The first big update to Windows 11 (rumoured to be called Sun Valley 2) is purportedly ready for release, but some last-minute testing appears to have sparked concerns about Microsoft’s stringent hardware requirements. 

According to Windows newest, on June 7, Microsoft released Windows 11 22H2, which contains features like drag and drop, a redesigned Start menu, a new Task Manager, and Mica for Win32 programmes in the Release Preview Channel.

Some Reddit users noted that they were getting updates on devices that didn’t officially support the OS because of the TPM 2.0 requirements or the use of outdated processors.

Specifications not altered 

Other users on the same Reddit thread stated that, despite being members of the Insider Program, their own unsupported PCs did not receive the update, indicating that this isn’t something that has hit every system. Regardless, the update has been completely withdrawn, and Microsoft has issued a statement indicating that there are no plans to change the current Windows 11 hardware requirements. “It’s a bug, and the appropriate team is looking into it,” Microsoft said. “The specifications have not altered.”

This problem will only have affected participants of the Insider Program.

In terms of a full release of 22H2, most sources are predicting an October release date for Sun Valley 2, which will coincide with the one-year anniversary of Windows 11 in October 2021.

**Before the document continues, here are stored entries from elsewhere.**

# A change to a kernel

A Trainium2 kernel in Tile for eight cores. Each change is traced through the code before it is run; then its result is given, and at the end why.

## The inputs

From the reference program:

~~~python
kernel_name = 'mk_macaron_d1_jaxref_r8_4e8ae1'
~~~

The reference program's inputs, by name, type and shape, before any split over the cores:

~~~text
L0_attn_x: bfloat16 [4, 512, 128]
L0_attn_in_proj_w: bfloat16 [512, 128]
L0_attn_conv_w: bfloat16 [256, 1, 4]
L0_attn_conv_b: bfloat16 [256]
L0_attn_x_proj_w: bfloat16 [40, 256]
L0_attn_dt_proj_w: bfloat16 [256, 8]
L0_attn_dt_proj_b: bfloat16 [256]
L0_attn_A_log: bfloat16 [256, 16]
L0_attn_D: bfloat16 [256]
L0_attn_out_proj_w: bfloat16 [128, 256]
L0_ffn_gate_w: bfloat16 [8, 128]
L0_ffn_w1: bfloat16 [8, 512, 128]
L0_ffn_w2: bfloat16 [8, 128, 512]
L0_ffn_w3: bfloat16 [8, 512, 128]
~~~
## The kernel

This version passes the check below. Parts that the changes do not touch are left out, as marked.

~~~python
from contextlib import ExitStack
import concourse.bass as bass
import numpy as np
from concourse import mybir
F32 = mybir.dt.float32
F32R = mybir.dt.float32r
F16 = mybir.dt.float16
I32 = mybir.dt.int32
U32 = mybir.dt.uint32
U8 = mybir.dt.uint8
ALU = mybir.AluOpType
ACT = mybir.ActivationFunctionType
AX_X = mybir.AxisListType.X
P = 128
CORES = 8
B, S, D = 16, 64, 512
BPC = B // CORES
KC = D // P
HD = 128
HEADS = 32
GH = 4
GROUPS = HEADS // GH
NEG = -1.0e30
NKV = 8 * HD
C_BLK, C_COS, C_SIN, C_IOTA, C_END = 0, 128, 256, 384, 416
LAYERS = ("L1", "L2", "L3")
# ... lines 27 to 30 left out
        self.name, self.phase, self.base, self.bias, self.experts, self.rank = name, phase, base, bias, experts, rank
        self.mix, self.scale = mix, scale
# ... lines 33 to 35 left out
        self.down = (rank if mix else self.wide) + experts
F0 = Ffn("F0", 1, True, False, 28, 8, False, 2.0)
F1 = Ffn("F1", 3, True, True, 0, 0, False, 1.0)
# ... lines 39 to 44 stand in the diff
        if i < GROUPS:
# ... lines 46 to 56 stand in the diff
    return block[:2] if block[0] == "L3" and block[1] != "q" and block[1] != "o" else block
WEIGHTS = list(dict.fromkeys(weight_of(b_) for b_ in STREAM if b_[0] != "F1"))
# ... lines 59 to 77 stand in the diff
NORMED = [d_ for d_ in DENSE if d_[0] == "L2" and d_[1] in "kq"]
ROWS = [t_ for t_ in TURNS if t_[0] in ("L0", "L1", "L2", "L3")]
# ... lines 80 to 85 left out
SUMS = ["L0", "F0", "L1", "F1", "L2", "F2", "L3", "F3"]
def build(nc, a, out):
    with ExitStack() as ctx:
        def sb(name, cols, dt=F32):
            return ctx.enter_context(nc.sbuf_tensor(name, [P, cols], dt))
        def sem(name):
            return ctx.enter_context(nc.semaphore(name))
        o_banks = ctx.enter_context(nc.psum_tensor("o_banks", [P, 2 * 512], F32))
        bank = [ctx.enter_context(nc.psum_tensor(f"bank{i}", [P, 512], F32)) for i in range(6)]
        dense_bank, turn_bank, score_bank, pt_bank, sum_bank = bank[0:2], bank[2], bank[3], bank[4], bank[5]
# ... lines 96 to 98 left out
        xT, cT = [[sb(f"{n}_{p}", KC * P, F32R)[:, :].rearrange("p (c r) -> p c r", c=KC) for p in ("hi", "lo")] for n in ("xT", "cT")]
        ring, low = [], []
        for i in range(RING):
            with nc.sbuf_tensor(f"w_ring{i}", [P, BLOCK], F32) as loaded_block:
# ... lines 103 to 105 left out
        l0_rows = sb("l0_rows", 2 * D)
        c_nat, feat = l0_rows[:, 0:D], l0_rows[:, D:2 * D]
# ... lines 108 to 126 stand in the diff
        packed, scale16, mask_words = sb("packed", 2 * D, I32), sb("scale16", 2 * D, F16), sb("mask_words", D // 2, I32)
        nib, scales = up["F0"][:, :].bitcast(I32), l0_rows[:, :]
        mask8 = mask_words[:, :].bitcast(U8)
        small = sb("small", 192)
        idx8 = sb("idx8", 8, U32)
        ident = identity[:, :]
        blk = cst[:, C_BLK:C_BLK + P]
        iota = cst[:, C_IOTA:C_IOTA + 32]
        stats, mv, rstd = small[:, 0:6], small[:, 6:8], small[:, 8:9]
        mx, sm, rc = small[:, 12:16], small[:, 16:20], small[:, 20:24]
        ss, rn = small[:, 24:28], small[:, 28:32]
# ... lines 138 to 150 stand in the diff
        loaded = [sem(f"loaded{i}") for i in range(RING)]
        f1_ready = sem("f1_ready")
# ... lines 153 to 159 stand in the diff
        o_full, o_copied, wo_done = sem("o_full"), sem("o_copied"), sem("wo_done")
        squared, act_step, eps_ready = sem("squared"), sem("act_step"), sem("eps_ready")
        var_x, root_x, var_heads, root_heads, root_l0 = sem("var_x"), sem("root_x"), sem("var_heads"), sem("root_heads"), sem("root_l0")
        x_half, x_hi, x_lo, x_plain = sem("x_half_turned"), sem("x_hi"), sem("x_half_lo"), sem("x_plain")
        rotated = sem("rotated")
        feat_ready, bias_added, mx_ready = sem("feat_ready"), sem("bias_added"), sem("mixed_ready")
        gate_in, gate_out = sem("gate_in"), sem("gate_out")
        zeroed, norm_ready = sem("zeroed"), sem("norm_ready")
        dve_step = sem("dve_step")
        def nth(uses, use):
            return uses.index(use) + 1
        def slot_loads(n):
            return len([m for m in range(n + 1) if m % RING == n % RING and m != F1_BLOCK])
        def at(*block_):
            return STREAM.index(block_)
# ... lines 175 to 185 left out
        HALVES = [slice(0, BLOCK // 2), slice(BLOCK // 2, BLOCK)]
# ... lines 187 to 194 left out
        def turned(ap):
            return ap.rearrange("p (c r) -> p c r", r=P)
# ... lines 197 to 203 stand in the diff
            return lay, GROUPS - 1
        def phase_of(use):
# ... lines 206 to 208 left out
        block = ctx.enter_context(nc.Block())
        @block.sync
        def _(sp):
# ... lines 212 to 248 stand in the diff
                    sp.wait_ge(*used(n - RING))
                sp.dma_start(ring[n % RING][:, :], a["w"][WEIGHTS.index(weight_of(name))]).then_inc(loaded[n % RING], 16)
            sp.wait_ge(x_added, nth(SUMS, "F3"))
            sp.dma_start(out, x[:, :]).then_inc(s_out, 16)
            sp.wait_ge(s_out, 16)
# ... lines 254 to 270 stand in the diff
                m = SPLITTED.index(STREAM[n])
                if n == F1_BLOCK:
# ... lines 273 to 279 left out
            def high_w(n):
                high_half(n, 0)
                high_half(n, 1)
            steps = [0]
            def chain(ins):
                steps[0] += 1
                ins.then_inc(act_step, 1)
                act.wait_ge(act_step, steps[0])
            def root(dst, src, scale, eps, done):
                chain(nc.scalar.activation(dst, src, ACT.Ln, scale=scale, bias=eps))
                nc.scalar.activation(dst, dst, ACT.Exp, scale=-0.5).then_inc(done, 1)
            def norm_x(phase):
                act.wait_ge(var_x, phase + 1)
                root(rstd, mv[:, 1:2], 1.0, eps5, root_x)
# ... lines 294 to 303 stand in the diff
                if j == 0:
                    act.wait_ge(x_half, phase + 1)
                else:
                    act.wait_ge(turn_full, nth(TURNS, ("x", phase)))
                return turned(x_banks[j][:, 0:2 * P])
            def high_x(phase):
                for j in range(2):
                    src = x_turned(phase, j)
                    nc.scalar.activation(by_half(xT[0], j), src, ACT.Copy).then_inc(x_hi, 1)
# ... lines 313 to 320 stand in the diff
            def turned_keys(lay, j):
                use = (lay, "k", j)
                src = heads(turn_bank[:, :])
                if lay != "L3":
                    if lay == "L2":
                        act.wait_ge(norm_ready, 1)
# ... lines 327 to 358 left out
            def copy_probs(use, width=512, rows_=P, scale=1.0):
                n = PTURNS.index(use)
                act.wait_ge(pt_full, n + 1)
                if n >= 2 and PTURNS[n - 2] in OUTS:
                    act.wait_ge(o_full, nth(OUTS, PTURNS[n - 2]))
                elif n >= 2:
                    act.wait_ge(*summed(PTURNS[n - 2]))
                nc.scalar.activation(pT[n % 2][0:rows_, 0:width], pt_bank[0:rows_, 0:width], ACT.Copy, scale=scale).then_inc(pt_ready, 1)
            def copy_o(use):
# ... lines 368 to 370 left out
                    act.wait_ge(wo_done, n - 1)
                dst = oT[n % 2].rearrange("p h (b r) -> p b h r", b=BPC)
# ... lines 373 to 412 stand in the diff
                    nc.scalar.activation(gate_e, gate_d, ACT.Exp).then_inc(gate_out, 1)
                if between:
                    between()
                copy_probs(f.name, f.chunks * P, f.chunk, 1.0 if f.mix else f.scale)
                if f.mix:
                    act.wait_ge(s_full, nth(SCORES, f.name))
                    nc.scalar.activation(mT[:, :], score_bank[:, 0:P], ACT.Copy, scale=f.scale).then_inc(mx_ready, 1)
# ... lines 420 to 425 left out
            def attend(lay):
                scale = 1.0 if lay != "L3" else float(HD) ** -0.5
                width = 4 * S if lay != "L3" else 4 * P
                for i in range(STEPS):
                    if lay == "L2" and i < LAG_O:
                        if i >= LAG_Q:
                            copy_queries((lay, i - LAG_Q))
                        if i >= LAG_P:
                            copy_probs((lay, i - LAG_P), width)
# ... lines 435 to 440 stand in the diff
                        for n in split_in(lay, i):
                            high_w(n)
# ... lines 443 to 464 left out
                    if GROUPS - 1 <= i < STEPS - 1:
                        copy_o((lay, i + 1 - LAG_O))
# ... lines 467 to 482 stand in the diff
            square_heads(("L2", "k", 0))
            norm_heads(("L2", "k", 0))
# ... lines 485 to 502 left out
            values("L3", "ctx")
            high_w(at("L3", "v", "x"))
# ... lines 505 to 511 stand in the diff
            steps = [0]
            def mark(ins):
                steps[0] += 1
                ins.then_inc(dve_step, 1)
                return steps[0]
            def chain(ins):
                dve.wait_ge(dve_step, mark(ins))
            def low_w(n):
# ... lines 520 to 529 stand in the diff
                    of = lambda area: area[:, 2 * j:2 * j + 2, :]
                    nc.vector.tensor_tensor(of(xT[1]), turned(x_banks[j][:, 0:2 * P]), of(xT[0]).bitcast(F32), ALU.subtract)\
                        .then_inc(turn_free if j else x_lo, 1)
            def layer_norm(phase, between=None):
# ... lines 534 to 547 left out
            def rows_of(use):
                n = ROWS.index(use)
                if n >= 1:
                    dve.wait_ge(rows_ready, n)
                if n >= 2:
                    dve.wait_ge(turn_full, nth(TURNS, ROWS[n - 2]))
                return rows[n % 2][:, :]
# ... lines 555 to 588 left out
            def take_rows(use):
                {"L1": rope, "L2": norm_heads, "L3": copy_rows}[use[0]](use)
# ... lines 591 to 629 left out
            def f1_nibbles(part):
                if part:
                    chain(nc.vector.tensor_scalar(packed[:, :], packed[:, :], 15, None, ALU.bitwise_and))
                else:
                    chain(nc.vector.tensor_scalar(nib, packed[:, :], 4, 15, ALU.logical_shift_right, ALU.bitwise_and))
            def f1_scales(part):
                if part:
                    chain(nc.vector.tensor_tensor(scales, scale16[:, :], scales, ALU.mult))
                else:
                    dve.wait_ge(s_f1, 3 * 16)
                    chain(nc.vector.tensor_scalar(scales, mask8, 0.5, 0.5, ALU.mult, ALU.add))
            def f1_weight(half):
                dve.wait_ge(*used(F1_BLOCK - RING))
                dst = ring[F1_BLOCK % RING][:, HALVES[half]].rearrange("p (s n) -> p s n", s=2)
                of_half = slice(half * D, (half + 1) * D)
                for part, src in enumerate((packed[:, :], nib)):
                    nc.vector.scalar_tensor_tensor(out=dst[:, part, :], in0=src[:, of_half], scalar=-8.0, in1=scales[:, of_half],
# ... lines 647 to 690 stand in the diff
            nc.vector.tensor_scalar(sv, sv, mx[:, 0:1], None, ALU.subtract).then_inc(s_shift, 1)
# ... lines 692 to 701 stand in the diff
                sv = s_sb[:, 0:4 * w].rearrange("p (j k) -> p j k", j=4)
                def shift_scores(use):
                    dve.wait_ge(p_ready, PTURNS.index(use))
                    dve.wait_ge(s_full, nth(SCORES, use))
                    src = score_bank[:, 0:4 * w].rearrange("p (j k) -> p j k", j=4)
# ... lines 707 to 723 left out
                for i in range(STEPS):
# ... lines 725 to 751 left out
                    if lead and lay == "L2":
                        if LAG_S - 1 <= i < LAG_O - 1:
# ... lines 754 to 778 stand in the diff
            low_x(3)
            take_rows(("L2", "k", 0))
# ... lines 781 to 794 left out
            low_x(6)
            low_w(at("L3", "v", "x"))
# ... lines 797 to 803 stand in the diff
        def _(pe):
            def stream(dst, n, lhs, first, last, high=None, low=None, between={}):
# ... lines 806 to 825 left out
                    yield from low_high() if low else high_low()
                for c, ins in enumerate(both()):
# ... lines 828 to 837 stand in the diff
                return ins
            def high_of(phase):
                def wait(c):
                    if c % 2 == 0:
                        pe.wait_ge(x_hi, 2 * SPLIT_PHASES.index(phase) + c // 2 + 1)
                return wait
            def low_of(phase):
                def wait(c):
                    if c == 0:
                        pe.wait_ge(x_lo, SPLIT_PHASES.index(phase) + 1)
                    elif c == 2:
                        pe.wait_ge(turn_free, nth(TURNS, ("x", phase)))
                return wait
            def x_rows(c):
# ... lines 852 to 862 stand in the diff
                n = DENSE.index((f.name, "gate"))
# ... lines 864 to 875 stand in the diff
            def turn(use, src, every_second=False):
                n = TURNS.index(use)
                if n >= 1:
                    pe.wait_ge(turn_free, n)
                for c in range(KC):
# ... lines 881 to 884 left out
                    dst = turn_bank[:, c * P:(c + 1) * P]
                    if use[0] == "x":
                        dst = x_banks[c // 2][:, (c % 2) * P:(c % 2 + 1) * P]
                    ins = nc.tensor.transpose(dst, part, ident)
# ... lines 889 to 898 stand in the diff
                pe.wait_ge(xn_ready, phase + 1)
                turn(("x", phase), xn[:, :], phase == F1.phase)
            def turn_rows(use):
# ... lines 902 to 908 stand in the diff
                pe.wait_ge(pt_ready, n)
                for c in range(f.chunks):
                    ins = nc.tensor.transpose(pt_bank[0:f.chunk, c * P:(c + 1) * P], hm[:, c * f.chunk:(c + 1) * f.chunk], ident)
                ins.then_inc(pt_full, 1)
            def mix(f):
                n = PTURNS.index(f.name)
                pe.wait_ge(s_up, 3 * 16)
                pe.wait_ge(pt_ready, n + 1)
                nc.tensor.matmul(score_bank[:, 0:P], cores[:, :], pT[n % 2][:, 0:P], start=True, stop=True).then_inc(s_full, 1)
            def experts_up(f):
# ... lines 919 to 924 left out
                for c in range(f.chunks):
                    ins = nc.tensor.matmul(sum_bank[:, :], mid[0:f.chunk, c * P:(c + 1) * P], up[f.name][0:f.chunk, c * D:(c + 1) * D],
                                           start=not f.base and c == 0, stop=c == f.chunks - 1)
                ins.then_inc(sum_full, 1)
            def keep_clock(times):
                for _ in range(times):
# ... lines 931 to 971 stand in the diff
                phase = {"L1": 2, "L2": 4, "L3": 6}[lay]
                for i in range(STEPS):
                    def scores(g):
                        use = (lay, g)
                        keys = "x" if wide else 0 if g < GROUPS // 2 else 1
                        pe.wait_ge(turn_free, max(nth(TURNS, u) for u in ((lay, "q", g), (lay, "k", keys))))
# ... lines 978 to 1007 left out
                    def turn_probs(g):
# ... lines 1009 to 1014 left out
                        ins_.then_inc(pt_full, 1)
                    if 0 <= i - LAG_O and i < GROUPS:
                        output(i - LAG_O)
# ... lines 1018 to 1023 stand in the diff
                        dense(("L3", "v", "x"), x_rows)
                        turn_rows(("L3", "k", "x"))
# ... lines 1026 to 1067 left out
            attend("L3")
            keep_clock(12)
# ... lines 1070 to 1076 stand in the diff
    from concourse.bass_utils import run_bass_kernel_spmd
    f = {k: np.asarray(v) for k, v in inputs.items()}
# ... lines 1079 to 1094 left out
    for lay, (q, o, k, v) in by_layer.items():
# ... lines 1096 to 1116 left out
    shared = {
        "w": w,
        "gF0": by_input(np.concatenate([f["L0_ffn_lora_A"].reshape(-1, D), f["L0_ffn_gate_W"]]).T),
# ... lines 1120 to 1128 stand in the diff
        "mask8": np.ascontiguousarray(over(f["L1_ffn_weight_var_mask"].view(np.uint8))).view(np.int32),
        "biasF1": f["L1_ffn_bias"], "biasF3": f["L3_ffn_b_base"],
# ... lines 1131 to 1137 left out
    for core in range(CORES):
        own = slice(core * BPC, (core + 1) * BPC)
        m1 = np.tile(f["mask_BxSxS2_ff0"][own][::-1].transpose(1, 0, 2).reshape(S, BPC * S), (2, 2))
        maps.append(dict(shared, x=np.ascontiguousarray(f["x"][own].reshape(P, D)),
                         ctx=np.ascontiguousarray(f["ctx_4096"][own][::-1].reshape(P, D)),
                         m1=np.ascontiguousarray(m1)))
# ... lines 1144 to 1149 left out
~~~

Analysis: Where there’s a Windows, there’s a way

Some things are just a given: water is wet, you should be wearing sunscreen when you go outside, and if you give people a means to mess around with software, they will.

Windows essentially breaking its own hardware requirements for Windows 11 could encourage some developers and hobbyists to find additional workarounds in order to bring the operating system to older machines, even if a bug was the original cause.

The fact that it occurred purely by mistake is indication enough that it might be easier than you’d assume.

Let us be clear: we do not condone or suggest doing so as Microsoft has justified its decision to omit certain systems and hardware under security concerns, likely in a bid to make Windows 11 its safest operating system to date.

That doesn’t mean that curiosity won’t get the better of some people though.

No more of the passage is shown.